A State of Siege, Ms. Frame’s sixth novel,  is as sublimely simple in its construction as it is audaciously complex in its execution. The protagonist Malfred Signal has moved away from her family and all she knows to start a new life. The freshly retired art teacher has sought out a wild setting that she hopes will help her see things anew. She wants to paint something novel, something transcendent and thereby transcend her own life. 

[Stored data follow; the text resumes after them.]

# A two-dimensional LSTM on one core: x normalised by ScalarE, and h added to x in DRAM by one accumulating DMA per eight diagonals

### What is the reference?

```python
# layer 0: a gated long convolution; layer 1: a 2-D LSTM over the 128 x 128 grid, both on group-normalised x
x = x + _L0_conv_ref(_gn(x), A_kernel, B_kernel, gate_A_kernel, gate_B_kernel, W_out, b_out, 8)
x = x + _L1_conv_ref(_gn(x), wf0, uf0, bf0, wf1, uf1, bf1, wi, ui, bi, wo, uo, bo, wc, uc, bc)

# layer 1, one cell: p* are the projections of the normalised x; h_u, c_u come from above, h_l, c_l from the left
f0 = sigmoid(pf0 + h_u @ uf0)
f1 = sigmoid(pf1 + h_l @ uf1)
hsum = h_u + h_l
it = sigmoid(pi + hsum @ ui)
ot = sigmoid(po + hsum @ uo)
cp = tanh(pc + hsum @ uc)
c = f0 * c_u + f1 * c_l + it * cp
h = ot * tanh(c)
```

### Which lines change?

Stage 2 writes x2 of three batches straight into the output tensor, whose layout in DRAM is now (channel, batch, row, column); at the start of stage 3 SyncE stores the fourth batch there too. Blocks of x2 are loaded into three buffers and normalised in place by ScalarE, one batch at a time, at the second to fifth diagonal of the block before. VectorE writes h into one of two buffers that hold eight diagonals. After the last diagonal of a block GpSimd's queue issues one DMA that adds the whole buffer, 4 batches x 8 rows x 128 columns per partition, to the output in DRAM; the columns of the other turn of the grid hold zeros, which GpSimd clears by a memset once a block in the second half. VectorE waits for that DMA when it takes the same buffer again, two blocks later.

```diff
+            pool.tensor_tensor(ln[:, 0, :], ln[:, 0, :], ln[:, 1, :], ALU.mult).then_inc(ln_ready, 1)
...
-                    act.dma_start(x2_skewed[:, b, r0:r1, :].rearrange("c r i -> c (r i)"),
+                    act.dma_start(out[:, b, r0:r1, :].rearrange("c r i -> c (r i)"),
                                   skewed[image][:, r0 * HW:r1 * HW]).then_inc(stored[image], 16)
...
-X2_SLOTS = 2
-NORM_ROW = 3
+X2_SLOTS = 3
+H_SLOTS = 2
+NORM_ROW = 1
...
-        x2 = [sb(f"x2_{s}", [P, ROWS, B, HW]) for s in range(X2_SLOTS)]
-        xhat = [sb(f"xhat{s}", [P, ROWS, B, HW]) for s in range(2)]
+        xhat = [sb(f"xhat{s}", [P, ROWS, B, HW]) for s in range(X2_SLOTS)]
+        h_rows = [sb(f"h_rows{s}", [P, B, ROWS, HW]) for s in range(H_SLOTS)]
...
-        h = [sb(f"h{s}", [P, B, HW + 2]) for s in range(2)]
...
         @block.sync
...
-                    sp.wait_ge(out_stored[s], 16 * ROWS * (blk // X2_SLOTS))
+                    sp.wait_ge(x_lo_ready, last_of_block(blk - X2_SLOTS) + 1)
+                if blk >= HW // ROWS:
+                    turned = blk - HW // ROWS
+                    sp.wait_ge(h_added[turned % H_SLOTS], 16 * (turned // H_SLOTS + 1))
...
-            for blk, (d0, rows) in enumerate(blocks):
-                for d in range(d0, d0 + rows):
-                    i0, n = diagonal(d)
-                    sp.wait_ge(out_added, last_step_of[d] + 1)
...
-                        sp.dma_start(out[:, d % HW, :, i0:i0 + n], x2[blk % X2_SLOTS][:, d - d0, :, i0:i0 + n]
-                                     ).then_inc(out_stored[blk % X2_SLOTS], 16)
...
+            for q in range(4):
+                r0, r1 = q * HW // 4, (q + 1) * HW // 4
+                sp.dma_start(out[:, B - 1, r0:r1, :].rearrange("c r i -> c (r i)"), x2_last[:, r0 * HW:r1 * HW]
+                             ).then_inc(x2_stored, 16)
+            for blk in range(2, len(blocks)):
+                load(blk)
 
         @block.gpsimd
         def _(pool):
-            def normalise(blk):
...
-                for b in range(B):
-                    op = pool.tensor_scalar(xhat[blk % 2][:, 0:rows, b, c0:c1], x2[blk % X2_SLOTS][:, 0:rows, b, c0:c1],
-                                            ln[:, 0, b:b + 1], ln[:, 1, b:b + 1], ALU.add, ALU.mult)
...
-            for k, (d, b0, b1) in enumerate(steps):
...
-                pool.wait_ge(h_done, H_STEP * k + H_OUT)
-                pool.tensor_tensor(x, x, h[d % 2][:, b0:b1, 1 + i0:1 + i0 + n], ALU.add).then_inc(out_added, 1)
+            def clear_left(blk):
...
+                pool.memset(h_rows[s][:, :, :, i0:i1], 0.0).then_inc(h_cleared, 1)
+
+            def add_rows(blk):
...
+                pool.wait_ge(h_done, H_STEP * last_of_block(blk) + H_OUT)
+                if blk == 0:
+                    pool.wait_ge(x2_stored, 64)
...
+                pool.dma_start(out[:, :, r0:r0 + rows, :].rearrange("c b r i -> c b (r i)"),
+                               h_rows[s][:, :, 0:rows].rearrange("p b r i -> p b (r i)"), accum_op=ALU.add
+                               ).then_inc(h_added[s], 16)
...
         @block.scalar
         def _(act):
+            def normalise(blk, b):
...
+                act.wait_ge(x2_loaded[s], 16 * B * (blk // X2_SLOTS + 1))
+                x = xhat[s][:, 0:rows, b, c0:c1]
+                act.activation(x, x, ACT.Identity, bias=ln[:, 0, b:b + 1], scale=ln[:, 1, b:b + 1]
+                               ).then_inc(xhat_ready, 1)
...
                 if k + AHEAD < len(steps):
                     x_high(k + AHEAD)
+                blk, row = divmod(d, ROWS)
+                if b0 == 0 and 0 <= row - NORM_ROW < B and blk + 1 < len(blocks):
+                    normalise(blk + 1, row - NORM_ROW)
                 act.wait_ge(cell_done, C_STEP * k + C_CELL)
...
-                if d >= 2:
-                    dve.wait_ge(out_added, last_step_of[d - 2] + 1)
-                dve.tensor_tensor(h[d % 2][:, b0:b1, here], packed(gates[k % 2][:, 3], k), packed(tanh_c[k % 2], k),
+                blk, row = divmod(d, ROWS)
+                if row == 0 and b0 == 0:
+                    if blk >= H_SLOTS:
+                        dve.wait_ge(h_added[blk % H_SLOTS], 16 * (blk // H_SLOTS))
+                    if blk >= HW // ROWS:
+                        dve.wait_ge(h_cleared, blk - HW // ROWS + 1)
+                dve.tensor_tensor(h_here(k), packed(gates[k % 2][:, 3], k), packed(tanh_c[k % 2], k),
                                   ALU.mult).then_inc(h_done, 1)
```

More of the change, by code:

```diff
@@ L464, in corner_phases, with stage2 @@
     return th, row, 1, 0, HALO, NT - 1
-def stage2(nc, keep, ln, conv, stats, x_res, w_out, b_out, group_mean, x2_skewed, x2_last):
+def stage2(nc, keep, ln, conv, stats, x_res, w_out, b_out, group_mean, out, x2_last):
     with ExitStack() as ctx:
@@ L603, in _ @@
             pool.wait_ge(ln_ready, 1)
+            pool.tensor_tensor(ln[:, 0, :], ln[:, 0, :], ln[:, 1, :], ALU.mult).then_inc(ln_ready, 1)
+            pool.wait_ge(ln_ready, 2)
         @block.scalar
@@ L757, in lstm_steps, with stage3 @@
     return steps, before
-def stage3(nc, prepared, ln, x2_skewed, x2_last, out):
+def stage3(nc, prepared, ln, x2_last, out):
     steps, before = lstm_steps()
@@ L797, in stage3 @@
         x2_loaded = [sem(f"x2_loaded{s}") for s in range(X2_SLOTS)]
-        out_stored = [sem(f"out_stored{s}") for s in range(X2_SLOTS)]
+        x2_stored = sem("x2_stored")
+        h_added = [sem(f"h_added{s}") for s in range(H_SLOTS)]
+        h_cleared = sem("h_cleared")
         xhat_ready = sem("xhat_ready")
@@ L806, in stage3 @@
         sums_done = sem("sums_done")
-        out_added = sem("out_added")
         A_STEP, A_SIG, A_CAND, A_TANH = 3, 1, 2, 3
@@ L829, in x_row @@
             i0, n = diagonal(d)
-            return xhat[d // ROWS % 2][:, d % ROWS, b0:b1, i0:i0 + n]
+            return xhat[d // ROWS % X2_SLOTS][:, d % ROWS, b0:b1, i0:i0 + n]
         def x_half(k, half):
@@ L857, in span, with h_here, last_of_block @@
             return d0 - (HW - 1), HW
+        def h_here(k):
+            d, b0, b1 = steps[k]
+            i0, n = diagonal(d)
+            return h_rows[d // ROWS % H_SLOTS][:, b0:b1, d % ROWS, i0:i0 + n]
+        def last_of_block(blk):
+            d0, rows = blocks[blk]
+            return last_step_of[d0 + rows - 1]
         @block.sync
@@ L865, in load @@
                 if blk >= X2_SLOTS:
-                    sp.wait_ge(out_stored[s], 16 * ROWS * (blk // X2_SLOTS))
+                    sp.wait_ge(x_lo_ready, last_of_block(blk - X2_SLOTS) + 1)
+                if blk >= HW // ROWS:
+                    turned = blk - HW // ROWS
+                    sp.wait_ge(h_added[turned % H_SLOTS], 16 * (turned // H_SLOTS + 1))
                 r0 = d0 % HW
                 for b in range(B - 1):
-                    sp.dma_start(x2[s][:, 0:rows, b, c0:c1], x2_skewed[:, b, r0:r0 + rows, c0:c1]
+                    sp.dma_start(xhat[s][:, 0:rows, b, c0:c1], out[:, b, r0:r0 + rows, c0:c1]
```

Her first night in her new home is difficult. There is a knocking at her door. She’s already been warned by a couple of locals about the “element” that exists there. As she lays awake in the grip of fear, this intruder begins to take on the benign yet insidious form of the life she wanted to leave behind. Family, a former student, an old lover are all able to assume a presence in the shape of this intruder. Ms. Frame slips the reader into this psychological state slowly until like Mally he finds himself immersed in it. 

She does so by taking the most common spectres we encounter and transformimg them. The manner in which she describes silence and light and shadows really is, I think, the key to inducing this state in her readers. They have form and weight. Not merely part of the atmosphere nor solely symbolic, they allow the reader to experience the difficult night of Ms. Signal. It is a novel as much lived as read.